De overeenkomst wordt afgesloten onder de vorm van een koop. De abt en het klooster van Ter Doest verkopen als prebende voor de rest van zijn dagen (wij zouden nu zeggen onder de vorm van een lijfrente) aan de geneesheer Pieter van Zomergheem, het onderhoud en het verblijf in de abdij, en dit voor de grote som van honderd ponden Vlaams. Dit geld zou gebruikt worden ten dienste van de kloosterkerk.

Ziehier waarin de prebende zal bestaan. Dagelijks zal Pieter ontvangen twee kloosterbroden, waarschijnlijk tarwebroden, zoals die aan de monniken worden uitgedeeld; nog drie broden zoals die aan de gasten gegeven worden die in de abdij ontvangen worden - waarschijnlijk waren het witte broden; daarbij komen nog dagelijks twee bekers kloosterbier en twee schotels kloosterpotagie. Daarenboven zal nog aan Pieter geleverd worden de nodige gedroogde graszoden of turf, voor zijn verwarming.

Als verblijf wordt hem de lekenzolder van de kloosterinfirmerie toegewezen, ‘t is te zeggen de ziekenkamer voor de kloosterknechten.

Daarnevens zal hem jaarlijks nog geleverd worden een halve waag (90 pond of 42 kgr) boter en een halve kaas; en dit tegen de prijs vast te stellen door de abt, de kelderbewaarder en de pater belast met de aankopen.

Na de dood van Pieter van Zomergheem, hebben de erfgenamen geen recht op een deel van de honderd pond Vlaams. Pieter, die een befaamd genees-heer was, mocht voort zieken behandelen; maar hij moest het doen buiten de kloostermuren.

De overeenkomst werd niet ineens definitief afgesloten. Zij werd slechts definitief na een vol jaar verblijf van Pieter in de abdij. Was, gedurende dit proefjaar, de kloostergemeenschap niet tevreden over de geneesheer, of had deze laatste te klagen van het klooster, dan werd het kontrakt verbroken, en werd de koopsom van 100 Pond, na aftrek van de kosten van het eerste jaar, aan Pieter teruggeschonken.
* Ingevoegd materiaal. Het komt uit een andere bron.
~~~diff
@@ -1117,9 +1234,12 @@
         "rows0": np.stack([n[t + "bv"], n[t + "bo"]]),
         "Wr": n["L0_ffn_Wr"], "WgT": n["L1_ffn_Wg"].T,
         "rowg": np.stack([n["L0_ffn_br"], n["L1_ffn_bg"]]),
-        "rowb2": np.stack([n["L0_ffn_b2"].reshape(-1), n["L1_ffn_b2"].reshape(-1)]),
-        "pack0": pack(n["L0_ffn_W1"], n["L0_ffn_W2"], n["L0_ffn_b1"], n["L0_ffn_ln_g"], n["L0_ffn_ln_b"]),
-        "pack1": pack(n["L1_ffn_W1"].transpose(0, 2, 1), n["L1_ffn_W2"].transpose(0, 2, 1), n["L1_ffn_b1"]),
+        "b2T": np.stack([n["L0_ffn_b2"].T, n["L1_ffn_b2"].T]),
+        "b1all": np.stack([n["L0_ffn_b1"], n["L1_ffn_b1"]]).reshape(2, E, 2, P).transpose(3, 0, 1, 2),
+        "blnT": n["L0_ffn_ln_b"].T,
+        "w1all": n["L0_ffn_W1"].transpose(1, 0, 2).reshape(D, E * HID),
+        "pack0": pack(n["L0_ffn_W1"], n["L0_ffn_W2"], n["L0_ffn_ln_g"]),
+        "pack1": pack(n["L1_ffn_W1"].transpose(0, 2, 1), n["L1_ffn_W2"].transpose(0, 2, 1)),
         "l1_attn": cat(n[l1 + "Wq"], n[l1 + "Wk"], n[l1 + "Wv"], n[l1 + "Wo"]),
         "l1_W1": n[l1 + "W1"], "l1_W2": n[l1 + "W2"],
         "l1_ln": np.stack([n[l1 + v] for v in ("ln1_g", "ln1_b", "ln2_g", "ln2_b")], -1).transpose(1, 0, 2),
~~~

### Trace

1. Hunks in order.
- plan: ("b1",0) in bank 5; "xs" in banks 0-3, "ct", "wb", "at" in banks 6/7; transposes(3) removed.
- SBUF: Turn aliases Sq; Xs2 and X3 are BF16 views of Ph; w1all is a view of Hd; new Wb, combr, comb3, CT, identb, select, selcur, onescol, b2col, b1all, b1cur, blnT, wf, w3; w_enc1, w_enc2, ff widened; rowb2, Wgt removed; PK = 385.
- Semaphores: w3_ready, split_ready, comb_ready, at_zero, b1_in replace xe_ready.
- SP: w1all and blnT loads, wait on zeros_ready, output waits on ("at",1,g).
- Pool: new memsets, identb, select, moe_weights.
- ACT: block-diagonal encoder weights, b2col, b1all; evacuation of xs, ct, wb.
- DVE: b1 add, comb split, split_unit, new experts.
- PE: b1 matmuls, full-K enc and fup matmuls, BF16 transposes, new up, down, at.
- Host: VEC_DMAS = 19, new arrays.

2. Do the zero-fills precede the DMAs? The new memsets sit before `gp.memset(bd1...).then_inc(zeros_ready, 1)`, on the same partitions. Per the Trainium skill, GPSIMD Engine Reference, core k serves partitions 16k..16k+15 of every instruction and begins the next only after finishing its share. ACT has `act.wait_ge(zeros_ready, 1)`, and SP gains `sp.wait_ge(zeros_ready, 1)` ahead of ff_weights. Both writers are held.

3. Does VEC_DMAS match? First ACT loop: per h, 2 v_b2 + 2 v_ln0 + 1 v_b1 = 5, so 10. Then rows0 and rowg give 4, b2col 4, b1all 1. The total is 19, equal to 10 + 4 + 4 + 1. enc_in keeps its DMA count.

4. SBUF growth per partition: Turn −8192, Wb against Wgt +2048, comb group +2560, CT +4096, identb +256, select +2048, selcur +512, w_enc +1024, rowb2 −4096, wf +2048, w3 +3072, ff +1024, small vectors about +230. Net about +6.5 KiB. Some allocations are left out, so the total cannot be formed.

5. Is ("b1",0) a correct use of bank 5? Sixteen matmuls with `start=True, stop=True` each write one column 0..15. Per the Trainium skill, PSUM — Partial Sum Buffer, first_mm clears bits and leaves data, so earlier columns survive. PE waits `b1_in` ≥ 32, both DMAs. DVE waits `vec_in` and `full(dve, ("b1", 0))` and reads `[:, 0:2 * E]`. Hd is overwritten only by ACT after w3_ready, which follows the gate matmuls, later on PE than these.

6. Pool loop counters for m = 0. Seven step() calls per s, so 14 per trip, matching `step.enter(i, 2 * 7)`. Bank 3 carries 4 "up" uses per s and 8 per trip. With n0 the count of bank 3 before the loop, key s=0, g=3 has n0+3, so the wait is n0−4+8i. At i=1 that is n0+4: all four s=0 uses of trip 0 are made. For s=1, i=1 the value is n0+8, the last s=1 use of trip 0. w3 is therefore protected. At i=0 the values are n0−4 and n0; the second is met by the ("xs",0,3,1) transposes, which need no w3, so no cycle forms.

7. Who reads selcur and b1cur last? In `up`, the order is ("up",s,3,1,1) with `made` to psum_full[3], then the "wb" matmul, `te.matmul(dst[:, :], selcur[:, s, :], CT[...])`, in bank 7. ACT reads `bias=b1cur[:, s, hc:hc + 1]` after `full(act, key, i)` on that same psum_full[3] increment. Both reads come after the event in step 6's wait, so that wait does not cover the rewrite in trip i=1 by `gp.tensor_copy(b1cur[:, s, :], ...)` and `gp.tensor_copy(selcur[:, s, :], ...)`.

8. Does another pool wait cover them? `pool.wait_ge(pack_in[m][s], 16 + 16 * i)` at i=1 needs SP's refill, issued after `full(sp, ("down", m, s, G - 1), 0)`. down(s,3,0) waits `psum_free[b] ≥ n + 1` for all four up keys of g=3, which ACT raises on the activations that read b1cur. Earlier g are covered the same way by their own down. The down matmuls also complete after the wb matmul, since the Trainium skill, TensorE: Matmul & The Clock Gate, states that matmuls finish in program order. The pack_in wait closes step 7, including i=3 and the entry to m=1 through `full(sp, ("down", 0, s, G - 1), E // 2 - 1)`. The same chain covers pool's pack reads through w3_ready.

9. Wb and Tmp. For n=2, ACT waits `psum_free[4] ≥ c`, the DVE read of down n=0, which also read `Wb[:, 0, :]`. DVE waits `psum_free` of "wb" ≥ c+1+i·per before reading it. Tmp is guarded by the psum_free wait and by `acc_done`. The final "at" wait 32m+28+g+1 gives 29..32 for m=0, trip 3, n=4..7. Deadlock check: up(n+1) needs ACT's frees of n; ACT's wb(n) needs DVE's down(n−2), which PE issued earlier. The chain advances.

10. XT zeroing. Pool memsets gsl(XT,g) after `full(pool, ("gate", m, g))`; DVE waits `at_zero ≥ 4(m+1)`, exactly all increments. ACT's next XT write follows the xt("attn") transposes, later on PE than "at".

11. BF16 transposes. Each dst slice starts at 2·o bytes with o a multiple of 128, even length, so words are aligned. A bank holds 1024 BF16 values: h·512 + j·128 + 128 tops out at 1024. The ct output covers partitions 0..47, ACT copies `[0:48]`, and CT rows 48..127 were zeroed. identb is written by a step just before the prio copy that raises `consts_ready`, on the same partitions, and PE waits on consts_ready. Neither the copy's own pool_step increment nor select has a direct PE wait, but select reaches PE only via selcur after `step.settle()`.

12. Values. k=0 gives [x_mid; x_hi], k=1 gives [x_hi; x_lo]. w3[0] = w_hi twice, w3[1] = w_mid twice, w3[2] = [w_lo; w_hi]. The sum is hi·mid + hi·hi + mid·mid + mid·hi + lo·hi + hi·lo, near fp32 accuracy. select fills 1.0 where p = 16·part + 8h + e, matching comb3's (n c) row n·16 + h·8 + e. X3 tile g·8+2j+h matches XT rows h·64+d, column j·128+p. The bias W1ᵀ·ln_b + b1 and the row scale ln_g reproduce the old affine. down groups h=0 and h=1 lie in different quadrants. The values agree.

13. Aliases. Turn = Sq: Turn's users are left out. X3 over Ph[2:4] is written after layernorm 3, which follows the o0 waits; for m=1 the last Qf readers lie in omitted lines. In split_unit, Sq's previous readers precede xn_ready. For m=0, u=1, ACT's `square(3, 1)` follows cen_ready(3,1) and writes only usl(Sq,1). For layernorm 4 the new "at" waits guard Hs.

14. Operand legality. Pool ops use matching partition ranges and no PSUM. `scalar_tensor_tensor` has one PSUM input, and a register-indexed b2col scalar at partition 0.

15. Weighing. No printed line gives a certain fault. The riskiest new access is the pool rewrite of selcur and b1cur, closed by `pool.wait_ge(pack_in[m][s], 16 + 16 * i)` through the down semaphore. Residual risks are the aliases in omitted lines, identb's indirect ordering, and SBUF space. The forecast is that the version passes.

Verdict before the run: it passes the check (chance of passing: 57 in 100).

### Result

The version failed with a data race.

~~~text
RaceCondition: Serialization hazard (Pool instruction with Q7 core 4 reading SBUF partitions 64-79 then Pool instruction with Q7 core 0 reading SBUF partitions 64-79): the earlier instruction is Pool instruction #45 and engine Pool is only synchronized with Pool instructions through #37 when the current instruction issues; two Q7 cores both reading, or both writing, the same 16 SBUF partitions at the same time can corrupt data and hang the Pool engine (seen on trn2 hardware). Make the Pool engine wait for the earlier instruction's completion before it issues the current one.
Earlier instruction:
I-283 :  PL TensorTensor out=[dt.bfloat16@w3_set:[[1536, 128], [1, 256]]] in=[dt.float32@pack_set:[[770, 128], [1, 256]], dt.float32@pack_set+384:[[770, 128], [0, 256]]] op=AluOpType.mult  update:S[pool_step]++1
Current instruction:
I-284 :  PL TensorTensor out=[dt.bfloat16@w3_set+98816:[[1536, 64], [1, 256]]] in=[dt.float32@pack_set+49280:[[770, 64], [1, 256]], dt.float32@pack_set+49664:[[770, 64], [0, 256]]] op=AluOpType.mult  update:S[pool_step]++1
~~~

Laten we nu deze overeenkomst van naderbij beschouwen. De voeding die de geneesheer ontving was voldoende, maar eerder eentonig, vergeleken met onze voeding. Hij ontving per dag twee tarwe- en drie witte broden. Koffie en thee waren nog onbekend, en de melk werd niet als drank gebruikt, maar diende voor het vervaardigen van boter en kaas. Zodat de enige drank licht zuur bier was, in het klooster zelf gebrouwen, en dat bij iedere maaltijd werd gedronken. De kloosterlingen ontvingen op bepaalde feestdagen ingevolge zekere schenkingen, een kroes wijn te drinken. Pieter had daarop geen recht; hij kon wijn kopen binnen of buiten het klooster.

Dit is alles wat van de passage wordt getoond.